• _Data records_
━━━━━━━━━━━━━━━━━━━━━━━━━━━━━━

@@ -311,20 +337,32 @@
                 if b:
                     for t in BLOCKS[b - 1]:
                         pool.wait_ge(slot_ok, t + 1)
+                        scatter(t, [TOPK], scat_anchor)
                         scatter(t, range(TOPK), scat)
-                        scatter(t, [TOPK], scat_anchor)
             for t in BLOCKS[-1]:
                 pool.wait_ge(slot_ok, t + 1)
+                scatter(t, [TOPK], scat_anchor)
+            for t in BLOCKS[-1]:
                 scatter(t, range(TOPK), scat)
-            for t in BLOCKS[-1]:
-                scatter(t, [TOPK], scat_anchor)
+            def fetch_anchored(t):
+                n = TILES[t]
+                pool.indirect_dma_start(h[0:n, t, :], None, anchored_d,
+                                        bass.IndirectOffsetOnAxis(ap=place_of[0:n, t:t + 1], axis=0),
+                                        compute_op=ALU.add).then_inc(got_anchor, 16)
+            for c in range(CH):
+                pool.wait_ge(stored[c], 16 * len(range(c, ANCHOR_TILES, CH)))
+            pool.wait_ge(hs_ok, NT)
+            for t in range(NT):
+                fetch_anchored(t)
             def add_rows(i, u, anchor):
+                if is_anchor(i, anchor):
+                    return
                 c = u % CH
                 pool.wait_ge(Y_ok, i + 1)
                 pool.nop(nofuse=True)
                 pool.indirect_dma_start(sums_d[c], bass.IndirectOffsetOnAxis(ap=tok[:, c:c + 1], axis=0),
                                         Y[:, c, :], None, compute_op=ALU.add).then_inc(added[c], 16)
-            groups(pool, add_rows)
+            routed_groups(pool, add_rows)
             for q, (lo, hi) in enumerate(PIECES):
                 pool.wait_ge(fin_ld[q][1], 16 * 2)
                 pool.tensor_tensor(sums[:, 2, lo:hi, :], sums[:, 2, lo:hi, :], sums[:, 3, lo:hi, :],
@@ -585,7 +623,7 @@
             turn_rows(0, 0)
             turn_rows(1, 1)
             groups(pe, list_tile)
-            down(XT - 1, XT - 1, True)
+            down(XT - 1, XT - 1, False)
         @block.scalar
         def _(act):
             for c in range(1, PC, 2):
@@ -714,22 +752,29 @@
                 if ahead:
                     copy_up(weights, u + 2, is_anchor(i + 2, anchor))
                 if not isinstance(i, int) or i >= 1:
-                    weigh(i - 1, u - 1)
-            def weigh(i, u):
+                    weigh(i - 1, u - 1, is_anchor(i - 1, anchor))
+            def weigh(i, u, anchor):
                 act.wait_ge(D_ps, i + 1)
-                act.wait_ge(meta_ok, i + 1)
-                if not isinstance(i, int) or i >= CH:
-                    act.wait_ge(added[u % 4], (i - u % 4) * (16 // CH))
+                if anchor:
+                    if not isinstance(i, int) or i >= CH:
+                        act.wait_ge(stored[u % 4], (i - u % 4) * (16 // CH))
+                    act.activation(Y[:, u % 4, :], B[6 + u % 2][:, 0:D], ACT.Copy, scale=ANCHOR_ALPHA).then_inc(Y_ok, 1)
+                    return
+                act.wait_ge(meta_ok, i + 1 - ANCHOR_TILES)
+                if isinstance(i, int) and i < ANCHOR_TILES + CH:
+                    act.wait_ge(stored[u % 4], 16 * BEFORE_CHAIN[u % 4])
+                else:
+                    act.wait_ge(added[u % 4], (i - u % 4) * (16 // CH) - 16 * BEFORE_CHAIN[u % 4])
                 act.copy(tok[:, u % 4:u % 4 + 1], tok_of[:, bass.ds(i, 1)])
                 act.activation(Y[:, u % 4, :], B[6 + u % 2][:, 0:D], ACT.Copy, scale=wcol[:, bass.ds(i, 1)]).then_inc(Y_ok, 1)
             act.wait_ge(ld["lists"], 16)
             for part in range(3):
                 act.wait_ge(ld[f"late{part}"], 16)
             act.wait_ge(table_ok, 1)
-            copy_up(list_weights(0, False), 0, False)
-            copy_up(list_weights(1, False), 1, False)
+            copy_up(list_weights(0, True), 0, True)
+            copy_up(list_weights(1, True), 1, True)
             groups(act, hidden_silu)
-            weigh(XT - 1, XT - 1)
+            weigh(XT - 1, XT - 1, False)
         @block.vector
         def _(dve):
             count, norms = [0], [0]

━━━━━━━━━━━━━━━━━━━━━━━━━━━━━━

• _TASK TO CARRY OUT_
Every record above is to be given again precisely.

• _OUTPUT OF THE TASK_
@@ -311,20 +337,32 @@
                 if b:
                     for t in BLOCKS[b - 1]:
                         pool.wait_ge(slot_ok, t + 1)
+                        scatter(t, [TOPK], scat_anchor)
                         scatter(t, range(TOPK), scat)
-                        scatter(t, [TOPK], scat_anchor)
             for t in BLOCKS[-1]:
                 pool.wait_ge(slot_ok, t + 1)
+                scatter(t, [TOPK], scat_anchor)
+            for t in BLOCKS[-1]:
                 scatter(t, range(TOPK), scat)
-            for t in BLOCKS[-1]:
-                scatter(t, [TOPK], scat_anchor)
+            def fetch_anchored(t):
+                n = TILES[t]
+                pool.indirect_dma_start(h[0:n, t, :], None, anchored_d,
+                                        bass.IndirectOffsetOnAxis(ap=place_of[0:n, t:t + 1], axis=0),
+                                        compute_op=ALU.add).then_inc(got_anchor, 16)
+            for c in range(CH):
+                pool.wait_ge(stored[c], 16 * len(range(c, ANCHOR_TILES, CH)))
+            pool.wait_ge(hs_ok, NT)
+            for t in range(NT):
+                fetch_anchored(t)
             def add_rows(i, u, anchor):
+                if is_anchor(i, anchor):
+                    return
                 c = u % CH
                 pool.wait_ge(Y_ok, i + 1)
                 pool.nop(nofuse=True)
                 pool.indirect_dma_start(sums_d[c], bass.IndirectOffsetOnAxis(ap=tok[:, c:c + 1], axis=0),
                                         Y[:, c, :], None, compute_op=ALU.add).then_inc(added[c], 16)
-            groups(pool, add_rows)
+            routed_groups(pool, add_rows)
             for q, (lo, hi) in enumerate(PIECES):
                 pool.wait_ge(fin_ld[q][1], 16 * 2)
                 pool.tensor_tensor(sums[:, 2, lo:hi, :], sums[:, 2, lo:hi, :], sums[:, 3, lo:hi, :],
@@ -585,7 +623,7 @@
             turn_rows(0, 0)
             turn_rows(1, 1)
             groups(pe, list_tile)
-            down(XT - 1, XT - 1, True)
+            down(XT - 1, XT - 1, False)
         @block.scalar
         def _(act):
             for c in range(1, PC, 2):
@@ -714,22 +752,29 @@
                 if ahead:
                     copy_up(weights, u + 2, is_anchor(i + 2, anchor))
                 if not isinstance(i, int) or i >= 1:
-                    weigh(i - 1, u - 1)
-            def weigh(i, u):
+                    weigh(i - 1, u - 1, is_anchor(i - 1, anchor))
+            def weigh(i, u, anchor):
                 act.wait_ge(D_ps, i + 1)
-                act.wait_ge(meta_ok, i + 1)
-                if not isinstance(i, int) or i >= CH:
-                    act.wait_ge(added[u % 4], (i - u % 4) * (16 // CH))
+                if anchor:
+                    if not isinstance(i, int) or i >= CH:
+                        act.wait_ge(stored[u % 4], (i - u % 4) * (16 // CH))
+                    act.activation(Y[:, u % 4, :], B[6 + u % 2][:, 0:D], ACT.Copy, scale=ANCHOR_ALPHA).then_inc(Y_ok, 1)
+                    return
+                act.wait_ge(meta_ok, i + 1 - ANCHOR_TILES)
+                if isinstance(i, int) and i < ANCHOR_TILES + CH:
+                    act.wait_ge(stored[u % 4], 16 * BEFORE_CHAIN[u % 4])
+                else:
+                    act.wait_ge(added[u % 4], (i - u % 4) * (16 // CH) - 16 * BEFORE_CHAIN[u % 4])
                 act.copy(tok[:, u % 4:u % 4 + 1], tok_of[:, bass.ds(i, 1)])
                 act.activation(Y[:, u % 4, :], B[6 + u % 2][:, 0:D], ACT.Copy, scale=wcol[:, bass.ds(i, 1)]).then_inc(Y_ok, 1)
             act.wait_ge(ld["lists"], 16)
             for part in range(3):
                 act.wait_ge(ld[f"late{part}"], 16)
             act.wait_ge(table_ok, 1)
-            copy_up(list_weights(0, False), 0, False)
-            copy_up(list_weights(1, False), 1, False)
+            copy_up(list_weights(0, True), 0, True)
+            copy_up(list_weights(1, True), 1, True)
             groups(act, hidden_silu)
-            weigh(XT - 1, XT - 1)
+            weigh(XT - 1, XT - 1, False)
         @block.vector
         def _(dve):
             count, norms = [0], [0]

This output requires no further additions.